McClintock responded late Monday to this column by stating that he merely “spoke at an event...that also featured conservative commentator Dinesh D’Souza, whom Hiltzik accuses of racism.” As though he were casually attending the same speaking opportunity with D’Souza.
How does that square with his presentation of the event on his Facebook page, where he wrote: “We had an amazing standing-room-only event last night with Dinesh D’Souza talking about the most pressing issues facing our country and District 4. Thanks to all who came and made it a success!”
As for my “accusing” D’Souza of being a racist, which McClintock implies is untrue or unfair, let’s look at the record. (Thanks to the Washington Post and Vox for curating some of these items). In 2015 D’Souza compared then-President Obama to “a boy” from “the ghetto.” In 2013 he called Obama a “grown-up Trayvon,” presumably referring to Trayvon Martin, the black victim of a racially-inspired killing of some note in Florida. Last year he dismissed Rosa Parks as an “overrated Democrat,” tweeting: “So Rosa Parks wouldn't sit in the back of the bus--that's all she did, so what's the big fuss?”
In his book “The End of Slavery,” D’Souza defended slavery in the Old South: “In summary, the American slave was treated like property, which is to say, pretty well," he wrote. He called slavery an effort by the “Southern ruling elite seeking, in part, to protect blacks.”
These are D’Souza’s words. We ask Rep. McClintock: Does he subscribe to these views? Does he condemn them? Does he beg to disagree that they’re racist? If he disavows them, why would he be proud to share an appearance with D’Souza?

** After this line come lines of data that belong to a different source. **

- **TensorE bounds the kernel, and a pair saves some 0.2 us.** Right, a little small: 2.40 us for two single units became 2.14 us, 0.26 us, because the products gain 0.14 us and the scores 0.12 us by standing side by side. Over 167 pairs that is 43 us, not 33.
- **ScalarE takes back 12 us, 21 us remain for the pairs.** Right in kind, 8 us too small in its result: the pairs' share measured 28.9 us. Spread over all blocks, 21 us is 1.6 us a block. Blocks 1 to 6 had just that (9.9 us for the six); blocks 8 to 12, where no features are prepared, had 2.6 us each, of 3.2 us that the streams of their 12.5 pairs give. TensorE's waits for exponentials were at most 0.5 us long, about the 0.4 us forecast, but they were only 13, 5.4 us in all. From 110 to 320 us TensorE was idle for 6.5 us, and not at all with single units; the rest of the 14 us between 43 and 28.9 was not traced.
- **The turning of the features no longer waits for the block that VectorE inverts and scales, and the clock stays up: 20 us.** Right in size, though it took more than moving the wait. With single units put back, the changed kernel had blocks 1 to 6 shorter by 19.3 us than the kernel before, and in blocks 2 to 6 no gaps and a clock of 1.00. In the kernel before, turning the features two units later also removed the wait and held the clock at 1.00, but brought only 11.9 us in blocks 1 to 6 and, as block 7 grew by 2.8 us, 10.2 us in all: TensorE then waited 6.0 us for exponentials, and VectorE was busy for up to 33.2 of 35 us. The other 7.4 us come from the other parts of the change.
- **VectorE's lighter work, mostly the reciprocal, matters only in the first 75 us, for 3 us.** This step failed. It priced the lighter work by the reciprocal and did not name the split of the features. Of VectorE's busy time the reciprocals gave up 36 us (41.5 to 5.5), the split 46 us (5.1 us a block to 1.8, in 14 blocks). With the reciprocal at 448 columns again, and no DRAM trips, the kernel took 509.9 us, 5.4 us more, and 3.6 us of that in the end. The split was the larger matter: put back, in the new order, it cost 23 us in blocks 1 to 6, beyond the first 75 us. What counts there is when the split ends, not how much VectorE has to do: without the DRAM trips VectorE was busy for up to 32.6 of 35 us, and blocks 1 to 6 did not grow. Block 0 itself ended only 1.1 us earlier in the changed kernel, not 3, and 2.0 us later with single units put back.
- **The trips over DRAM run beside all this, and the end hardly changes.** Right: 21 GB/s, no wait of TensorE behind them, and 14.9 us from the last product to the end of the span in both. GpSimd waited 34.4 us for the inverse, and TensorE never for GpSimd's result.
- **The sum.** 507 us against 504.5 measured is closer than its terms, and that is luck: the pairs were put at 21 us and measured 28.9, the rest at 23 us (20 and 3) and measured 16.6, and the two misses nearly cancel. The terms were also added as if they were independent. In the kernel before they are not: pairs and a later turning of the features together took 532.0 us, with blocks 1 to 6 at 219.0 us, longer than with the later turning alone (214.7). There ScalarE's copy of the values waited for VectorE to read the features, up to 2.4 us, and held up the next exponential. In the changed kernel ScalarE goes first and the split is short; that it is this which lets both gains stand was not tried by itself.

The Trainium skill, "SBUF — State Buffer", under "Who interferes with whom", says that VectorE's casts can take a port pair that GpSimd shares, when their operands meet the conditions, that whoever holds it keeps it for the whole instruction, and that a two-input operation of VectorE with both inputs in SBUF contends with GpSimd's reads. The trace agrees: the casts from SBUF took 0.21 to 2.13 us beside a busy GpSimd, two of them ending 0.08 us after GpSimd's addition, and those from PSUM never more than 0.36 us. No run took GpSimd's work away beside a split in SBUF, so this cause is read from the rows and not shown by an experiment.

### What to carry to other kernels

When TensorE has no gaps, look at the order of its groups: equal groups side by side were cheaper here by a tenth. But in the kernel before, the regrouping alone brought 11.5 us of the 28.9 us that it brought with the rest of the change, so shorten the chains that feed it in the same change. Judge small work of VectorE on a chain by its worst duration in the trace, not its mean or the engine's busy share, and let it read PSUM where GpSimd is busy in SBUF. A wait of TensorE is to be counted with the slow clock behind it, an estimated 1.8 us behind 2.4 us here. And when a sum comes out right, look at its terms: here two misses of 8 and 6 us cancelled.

McClintock is experienced in the ways of hypocrisy. As we reported in February 2017, McClintock was photographed fleeing from a town hall after he was confronted by constituents angry over his votes to repeal the Affordable Care Act, on which many depended for health coverage. Soon after that, he took to the House floor to plead for civil discourse. "If your love of our Constitution is greater than your hatred of our president, I implore you to engage in a civil discussion with your fellow citizens," he said. "That is what true democracy looks like."

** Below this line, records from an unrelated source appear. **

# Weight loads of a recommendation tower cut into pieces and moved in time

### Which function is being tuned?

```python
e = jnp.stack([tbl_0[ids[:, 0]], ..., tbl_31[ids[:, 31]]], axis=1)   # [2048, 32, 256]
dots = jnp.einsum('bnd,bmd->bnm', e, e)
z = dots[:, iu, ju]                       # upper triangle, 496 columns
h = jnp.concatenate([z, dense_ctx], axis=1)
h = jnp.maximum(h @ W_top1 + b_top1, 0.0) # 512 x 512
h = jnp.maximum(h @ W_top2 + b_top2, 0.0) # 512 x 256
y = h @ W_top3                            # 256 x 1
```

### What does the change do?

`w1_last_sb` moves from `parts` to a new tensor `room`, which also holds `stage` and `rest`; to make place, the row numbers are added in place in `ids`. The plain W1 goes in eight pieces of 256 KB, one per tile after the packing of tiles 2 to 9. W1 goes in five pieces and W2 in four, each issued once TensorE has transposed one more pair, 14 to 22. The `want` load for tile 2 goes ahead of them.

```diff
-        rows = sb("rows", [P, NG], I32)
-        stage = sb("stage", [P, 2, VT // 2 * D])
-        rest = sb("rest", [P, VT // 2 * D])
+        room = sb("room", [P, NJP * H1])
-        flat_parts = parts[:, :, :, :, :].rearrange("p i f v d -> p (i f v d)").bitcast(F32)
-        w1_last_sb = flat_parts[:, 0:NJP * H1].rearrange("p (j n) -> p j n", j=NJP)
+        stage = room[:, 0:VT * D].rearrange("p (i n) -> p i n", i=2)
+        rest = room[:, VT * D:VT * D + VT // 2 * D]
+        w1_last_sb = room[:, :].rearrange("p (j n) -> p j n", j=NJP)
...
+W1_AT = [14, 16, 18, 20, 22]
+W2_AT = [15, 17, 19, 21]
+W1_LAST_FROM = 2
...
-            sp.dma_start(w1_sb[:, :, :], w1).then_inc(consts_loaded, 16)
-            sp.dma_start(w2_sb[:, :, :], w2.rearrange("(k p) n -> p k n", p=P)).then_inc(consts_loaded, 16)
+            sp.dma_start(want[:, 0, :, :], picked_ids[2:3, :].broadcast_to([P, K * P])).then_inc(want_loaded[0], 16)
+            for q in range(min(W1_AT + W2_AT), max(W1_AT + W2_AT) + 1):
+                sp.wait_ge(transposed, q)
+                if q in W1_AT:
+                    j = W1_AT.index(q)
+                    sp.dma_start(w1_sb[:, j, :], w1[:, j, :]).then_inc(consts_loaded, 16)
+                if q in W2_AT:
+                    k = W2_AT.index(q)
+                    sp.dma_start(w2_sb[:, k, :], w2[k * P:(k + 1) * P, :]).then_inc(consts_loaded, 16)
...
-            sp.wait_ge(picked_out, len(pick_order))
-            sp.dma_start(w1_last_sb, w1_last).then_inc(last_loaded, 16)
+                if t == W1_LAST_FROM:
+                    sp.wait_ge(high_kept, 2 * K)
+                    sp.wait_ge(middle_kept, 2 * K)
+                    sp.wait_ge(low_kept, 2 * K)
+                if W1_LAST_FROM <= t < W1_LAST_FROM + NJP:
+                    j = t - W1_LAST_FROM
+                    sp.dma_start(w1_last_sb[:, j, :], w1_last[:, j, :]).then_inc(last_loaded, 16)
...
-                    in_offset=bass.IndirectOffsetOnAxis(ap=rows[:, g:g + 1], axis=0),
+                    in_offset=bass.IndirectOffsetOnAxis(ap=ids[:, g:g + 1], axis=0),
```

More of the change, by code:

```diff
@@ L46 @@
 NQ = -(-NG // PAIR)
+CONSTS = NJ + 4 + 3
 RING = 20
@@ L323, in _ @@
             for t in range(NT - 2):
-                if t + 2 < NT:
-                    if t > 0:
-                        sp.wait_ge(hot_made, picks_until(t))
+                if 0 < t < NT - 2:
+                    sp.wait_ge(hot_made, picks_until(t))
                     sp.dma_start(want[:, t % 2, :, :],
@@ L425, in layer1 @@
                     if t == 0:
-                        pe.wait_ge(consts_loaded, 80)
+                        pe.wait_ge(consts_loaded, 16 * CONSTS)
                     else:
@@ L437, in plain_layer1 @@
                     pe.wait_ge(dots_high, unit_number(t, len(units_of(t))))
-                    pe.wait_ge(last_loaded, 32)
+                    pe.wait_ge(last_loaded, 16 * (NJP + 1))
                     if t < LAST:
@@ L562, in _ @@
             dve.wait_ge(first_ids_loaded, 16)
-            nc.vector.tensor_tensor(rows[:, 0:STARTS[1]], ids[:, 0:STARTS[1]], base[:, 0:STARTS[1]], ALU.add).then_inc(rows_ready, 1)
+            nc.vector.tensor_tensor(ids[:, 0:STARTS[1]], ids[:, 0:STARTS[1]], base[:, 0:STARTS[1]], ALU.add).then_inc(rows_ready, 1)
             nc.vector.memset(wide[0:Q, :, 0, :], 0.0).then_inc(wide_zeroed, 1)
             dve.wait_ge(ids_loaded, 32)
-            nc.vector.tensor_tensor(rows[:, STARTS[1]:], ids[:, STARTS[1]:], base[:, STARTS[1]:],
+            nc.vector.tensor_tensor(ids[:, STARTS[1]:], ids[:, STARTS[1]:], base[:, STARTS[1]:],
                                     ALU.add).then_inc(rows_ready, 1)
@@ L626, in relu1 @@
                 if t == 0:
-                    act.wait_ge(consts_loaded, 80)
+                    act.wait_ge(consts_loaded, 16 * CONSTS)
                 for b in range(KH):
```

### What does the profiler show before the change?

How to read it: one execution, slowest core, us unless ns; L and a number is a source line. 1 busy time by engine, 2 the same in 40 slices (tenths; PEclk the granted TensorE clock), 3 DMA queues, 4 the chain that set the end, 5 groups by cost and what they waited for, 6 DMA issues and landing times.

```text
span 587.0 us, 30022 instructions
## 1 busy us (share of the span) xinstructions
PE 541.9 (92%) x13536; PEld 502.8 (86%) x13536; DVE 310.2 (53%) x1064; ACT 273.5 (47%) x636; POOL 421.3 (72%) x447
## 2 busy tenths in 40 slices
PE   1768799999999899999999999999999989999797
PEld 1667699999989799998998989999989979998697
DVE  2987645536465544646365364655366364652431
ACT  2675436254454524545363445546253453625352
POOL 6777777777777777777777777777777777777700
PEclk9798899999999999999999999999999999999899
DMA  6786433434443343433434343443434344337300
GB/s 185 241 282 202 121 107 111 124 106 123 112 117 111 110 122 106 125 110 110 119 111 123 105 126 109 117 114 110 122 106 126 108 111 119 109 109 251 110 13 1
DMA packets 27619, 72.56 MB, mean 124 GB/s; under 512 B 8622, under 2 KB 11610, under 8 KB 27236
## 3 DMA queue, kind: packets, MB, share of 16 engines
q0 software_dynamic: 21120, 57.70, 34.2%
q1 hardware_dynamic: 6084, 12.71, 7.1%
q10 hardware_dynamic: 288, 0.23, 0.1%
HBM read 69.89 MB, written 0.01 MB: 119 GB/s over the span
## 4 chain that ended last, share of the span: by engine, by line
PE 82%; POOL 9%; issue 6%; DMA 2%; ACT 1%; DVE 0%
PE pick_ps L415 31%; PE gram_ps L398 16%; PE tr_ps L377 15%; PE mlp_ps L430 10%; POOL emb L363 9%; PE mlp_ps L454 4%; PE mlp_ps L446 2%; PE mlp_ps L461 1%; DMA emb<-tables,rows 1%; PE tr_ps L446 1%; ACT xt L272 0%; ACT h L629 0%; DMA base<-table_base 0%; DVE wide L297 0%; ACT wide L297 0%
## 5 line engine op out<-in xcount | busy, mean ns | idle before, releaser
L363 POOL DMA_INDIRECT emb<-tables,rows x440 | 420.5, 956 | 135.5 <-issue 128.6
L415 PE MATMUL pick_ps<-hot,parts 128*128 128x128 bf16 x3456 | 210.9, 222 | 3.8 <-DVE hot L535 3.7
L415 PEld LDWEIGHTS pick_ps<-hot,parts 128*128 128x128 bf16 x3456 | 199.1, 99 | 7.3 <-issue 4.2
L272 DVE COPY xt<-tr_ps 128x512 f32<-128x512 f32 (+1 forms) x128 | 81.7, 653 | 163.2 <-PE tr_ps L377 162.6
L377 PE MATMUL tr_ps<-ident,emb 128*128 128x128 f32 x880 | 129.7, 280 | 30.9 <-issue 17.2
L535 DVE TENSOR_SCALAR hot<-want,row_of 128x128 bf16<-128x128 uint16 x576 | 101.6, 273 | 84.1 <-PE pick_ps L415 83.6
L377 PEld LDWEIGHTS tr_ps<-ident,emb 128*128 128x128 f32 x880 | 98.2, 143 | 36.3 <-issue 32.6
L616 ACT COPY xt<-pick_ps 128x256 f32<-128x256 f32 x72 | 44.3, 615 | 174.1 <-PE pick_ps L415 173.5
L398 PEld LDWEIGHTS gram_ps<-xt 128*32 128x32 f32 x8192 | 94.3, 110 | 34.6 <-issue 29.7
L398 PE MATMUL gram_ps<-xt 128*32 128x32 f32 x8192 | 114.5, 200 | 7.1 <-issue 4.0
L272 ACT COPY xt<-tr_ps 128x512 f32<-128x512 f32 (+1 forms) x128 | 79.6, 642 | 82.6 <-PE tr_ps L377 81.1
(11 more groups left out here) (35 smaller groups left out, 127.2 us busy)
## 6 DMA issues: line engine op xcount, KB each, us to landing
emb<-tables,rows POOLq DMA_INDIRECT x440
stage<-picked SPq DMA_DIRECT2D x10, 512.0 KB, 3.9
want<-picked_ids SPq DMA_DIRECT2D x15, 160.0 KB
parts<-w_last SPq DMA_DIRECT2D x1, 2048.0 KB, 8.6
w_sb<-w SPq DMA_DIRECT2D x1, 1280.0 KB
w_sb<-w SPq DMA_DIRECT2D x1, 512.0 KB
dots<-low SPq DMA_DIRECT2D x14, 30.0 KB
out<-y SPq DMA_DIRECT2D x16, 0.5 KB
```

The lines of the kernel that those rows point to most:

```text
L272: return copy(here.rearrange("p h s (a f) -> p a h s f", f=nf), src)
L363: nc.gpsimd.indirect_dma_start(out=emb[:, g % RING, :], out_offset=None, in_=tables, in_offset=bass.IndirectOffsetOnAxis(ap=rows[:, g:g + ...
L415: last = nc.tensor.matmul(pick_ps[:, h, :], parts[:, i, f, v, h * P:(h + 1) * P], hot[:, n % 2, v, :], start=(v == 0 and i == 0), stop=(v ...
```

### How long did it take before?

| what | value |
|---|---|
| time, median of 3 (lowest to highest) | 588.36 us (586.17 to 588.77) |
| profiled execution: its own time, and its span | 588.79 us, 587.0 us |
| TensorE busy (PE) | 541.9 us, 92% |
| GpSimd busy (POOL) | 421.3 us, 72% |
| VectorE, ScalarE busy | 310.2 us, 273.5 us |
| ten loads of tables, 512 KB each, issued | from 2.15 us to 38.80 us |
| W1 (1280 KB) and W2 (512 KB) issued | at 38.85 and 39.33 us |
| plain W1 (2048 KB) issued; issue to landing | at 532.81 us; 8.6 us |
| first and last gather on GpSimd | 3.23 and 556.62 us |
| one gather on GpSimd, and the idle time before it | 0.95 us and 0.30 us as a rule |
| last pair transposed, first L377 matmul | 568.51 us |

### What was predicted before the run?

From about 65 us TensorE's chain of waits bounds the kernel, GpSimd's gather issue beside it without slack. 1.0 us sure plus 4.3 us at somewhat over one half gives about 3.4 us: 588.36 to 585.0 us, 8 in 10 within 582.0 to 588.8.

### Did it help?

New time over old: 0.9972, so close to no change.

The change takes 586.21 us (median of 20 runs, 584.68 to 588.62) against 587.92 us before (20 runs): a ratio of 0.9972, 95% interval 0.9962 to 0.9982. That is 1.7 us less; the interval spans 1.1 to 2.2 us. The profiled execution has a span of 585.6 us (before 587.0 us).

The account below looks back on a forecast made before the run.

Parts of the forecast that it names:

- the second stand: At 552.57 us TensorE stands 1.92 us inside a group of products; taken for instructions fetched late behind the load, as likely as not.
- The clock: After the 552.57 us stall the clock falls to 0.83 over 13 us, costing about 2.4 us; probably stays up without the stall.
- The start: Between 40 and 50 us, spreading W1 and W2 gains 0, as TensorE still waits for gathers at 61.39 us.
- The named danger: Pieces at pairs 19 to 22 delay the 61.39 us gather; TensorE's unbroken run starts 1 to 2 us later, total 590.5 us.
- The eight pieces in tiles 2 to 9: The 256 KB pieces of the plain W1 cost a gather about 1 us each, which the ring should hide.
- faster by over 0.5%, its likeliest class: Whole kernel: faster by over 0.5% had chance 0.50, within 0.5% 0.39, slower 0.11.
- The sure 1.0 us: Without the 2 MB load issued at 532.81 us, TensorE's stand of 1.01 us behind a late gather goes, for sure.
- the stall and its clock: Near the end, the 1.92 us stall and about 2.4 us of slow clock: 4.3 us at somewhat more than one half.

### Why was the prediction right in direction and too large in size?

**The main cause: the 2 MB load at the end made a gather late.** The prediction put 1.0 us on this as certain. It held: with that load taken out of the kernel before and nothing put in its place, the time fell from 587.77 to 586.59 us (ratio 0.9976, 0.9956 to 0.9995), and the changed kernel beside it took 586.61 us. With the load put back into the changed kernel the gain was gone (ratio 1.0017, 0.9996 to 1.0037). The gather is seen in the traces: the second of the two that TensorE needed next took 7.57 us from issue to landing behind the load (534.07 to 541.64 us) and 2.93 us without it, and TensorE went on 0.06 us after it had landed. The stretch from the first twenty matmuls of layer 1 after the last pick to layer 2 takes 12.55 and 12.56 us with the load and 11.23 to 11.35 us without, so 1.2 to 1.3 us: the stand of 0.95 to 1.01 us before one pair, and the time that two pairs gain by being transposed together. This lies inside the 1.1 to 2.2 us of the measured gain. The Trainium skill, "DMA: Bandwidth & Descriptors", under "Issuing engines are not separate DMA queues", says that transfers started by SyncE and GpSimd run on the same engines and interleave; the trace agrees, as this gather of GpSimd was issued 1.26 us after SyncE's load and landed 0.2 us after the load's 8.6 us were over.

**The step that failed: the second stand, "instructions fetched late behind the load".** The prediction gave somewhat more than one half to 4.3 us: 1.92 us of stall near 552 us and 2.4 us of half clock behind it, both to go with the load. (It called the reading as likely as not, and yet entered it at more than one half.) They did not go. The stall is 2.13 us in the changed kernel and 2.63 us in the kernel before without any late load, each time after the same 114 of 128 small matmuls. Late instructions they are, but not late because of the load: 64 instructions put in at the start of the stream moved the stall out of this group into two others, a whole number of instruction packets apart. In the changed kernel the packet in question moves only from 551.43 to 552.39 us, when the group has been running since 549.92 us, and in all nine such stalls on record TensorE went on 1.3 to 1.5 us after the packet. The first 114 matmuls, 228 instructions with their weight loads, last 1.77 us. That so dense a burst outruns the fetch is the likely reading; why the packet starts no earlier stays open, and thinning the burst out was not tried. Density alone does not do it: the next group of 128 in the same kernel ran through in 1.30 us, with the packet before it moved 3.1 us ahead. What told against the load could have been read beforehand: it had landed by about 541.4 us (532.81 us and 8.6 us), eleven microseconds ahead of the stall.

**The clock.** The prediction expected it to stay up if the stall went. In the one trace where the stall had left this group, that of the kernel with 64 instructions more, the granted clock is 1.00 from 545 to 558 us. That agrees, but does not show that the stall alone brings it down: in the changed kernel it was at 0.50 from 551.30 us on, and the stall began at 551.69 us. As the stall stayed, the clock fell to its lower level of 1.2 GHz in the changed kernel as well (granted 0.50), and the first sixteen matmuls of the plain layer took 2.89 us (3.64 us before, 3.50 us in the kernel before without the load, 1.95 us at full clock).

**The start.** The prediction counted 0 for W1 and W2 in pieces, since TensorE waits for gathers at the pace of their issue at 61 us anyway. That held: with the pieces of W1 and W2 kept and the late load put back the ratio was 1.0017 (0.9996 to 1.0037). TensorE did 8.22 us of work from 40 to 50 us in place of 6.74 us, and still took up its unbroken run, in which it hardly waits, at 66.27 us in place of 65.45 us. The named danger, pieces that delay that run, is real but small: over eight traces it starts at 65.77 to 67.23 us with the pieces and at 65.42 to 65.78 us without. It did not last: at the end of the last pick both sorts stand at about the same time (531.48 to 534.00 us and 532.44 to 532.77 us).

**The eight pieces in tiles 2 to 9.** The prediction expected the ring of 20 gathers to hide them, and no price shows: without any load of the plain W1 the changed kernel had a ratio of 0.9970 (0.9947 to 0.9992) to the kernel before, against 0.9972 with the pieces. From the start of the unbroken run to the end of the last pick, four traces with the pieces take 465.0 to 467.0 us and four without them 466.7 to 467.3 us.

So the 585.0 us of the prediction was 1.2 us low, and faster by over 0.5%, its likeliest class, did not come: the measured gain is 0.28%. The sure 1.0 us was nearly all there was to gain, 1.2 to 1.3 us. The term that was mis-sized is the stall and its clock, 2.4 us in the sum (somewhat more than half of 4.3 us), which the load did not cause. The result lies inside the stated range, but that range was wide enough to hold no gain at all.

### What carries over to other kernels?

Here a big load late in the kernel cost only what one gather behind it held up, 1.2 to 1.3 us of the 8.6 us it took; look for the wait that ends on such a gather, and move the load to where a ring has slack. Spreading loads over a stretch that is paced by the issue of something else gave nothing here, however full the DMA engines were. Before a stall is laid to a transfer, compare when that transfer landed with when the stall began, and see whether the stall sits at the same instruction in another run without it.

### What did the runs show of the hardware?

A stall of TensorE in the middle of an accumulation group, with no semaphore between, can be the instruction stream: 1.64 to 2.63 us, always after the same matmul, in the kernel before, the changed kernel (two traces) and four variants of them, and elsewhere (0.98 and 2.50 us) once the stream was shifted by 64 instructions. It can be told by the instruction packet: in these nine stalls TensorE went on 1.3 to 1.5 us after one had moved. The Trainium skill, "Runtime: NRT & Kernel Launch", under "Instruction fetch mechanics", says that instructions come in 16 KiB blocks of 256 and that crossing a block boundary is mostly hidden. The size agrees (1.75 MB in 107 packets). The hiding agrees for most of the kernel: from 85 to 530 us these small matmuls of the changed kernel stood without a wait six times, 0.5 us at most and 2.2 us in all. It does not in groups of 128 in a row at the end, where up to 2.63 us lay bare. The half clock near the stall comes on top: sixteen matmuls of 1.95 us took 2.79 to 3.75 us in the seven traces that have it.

He then veered into an attack on his fellow citizens, labeling members of the district audience "the radical left" and attributing the protests — which police said were peaceful — to "a well-organized element that came to disrupt." He also had described the protesters as "an anarchist element."
As we’ve reported, during his political career, McClintock has aggressively scourged immigrants and environmental advocates, not with civil discourse but with invective and bogus claims, prompting us in 2010 to identify him as "California's preeminent member of the don't-confuse-me-with-facts caucus."

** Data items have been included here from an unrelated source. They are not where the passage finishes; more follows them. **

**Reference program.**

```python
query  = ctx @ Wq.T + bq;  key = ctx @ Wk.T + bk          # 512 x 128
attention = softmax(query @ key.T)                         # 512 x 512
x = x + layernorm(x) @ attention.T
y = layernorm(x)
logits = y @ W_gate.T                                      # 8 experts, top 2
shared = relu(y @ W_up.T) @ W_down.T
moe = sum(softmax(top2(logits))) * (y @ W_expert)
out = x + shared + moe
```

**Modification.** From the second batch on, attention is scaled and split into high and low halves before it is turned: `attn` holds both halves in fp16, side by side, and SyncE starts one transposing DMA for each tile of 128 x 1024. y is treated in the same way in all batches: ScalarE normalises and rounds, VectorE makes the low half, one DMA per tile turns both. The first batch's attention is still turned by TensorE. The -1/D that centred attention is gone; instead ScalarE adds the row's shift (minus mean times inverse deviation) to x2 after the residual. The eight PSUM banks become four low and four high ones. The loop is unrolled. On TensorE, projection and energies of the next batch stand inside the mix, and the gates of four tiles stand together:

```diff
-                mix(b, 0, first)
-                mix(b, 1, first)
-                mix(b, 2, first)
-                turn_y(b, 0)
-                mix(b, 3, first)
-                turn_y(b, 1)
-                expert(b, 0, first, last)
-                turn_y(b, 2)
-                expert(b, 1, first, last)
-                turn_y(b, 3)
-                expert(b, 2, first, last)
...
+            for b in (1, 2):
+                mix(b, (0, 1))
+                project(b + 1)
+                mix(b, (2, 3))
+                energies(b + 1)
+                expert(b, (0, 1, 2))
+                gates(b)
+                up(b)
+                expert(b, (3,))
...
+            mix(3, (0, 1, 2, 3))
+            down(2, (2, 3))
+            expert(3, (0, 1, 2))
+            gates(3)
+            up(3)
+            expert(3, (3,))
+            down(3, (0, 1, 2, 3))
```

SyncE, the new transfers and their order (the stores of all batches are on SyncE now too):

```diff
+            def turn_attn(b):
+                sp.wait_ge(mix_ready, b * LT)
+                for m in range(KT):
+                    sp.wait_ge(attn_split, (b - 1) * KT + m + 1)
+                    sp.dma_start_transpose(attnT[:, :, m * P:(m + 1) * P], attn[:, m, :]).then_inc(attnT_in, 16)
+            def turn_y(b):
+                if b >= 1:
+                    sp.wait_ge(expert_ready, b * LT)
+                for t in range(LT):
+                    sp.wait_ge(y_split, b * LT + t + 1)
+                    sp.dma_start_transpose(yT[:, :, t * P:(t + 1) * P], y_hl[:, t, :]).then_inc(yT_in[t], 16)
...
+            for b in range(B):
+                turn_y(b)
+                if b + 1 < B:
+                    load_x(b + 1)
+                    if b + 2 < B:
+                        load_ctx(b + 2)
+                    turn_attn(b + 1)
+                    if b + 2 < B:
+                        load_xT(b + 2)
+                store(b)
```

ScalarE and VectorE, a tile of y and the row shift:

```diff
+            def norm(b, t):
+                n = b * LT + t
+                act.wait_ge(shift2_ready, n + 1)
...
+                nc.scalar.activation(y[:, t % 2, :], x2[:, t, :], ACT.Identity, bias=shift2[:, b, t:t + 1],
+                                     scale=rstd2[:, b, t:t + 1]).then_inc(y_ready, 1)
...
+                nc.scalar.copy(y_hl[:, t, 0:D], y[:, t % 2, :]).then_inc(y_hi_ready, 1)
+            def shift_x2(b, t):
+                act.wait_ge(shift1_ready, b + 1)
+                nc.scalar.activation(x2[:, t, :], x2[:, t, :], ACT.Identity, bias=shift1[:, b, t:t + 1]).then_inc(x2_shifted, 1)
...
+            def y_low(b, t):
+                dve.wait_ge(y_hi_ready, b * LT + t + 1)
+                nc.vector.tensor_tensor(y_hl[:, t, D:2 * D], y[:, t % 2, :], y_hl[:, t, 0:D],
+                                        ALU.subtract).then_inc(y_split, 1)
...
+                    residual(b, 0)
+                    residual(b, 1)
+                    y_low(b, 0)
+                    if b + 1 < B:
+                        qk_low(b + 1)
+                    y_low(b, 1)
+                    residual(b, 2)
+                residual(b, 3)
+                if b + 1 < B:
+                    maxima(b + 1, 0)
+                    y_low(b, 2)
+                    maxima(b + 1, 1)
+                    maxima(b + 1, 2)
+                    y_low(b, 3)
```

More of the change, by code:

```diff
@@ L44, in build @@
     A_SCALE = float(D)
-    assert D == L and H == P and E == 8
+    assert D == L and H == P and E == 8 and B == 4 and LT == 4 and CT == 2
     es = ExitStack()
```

Trump must have taken McClintock’s correspondence course. Hours after calling for a new “tone and civility” in politics and an end to the “politics of personal destruction,” Trump was calling Steyer, who is funding a campaign aimed at Trump’s impeachment, “Wacky” and “a crazed and stumbling lunatic.”
Anti-Semitic dog whistles and even klaxons, racist imagery and violent rhetoric are part and parcel of the Republican political arsenal. Despite the claims of would-be centrists that “both sides do it,” there is nothing like this coming out of the Democratic establishment or leadership.
Open racism moved into the mainstream of conservative commentary during the Obama years, thanks in part to people like D’Souza. It has now metastasized into a full-blown cancer of ethnic and racial slurs. This weekend, the atmosphere these people have fostered contributed to the loss of 11 lives at the Tree of Life Synagogue. So, no, Rep. McClintock, Rep. McCarthy, President Trump and all such enablers of ethnic, religious and racist abuse: Your prayers don’t count here. Your words and actions speak much, much louder.